» **PROBLEM TO SOLVE**: Each line in the records below, from the one that contains "d=HD), ALU.add).then_inc(s_vo, 1)" to the one that contains "fb = feats[f]", should be reproduced exactly, the first and last included.

» **DATA PROVIDED**:
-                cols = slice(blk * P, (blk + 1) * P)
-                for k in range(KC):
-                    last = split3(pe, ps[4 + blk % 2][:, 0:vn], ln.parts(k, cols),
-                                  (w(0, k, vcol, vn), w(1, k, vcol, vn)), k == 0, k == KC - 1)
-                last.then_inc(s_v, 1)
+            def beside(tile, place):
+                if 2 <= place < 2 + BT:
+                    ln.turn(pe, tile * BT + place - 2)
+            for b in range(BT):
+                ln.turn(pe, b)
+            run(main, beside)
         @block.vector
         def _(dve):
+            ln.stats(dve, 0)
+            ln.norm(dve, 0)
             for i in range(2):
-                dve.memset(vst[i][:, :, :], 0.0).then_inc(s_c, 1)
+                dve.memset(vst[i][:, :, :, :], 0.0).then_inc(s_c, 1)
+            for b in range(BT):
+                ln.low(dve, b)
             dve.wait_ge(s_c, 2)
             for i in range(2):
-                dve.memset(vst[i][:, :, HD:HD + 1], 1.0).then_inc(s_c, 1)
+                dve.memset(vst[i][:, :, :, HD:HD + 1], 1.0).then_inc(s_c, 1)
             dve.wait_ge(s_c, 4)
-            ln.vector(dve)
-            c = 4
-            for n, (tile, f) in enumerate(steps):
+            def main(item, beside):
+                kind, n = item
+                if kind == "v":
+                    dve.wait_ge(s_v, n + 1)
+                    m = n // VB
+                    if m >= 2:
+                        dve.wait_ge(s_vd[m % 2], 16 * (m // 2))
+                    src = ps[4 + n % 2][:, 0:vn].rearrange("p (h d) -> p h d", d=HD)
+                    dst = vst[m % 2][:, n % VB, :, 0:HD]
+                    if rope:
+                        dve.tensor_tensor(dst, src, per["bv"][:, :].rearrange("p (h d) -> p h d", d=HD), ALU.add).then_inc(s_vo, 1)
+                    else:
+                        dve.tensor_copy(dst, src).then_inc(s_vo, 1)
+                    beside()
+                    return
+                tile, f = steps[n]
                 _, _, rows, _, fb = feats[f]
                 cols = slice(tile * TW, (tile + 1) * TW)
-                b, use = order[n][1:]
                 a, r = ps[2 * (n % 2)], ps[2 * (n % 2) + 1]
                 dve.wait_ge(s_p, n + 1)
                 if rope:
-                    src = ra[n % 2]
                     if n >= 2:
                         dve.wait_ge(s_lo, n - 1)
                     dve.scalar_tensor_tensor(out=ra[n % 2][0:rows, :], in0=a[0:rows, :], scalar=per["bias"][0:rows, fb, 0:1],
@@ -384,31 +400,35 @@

» **EXERCISE SOLUTION**:
+                        dve.tensor_tensor(dst, src, per["bv"][:, :].rearrange("p (h d) -> p h d", d=HD), ALU.add).then_inc(s_vo, 1)
+                    else:
+                        dve.tensor_copy(dst, src).then_inc(s_vo, 1)
+                    beside()
+                    return
+                tile, f = steps[n]
                 _, _, rows, _, fb = feats[f]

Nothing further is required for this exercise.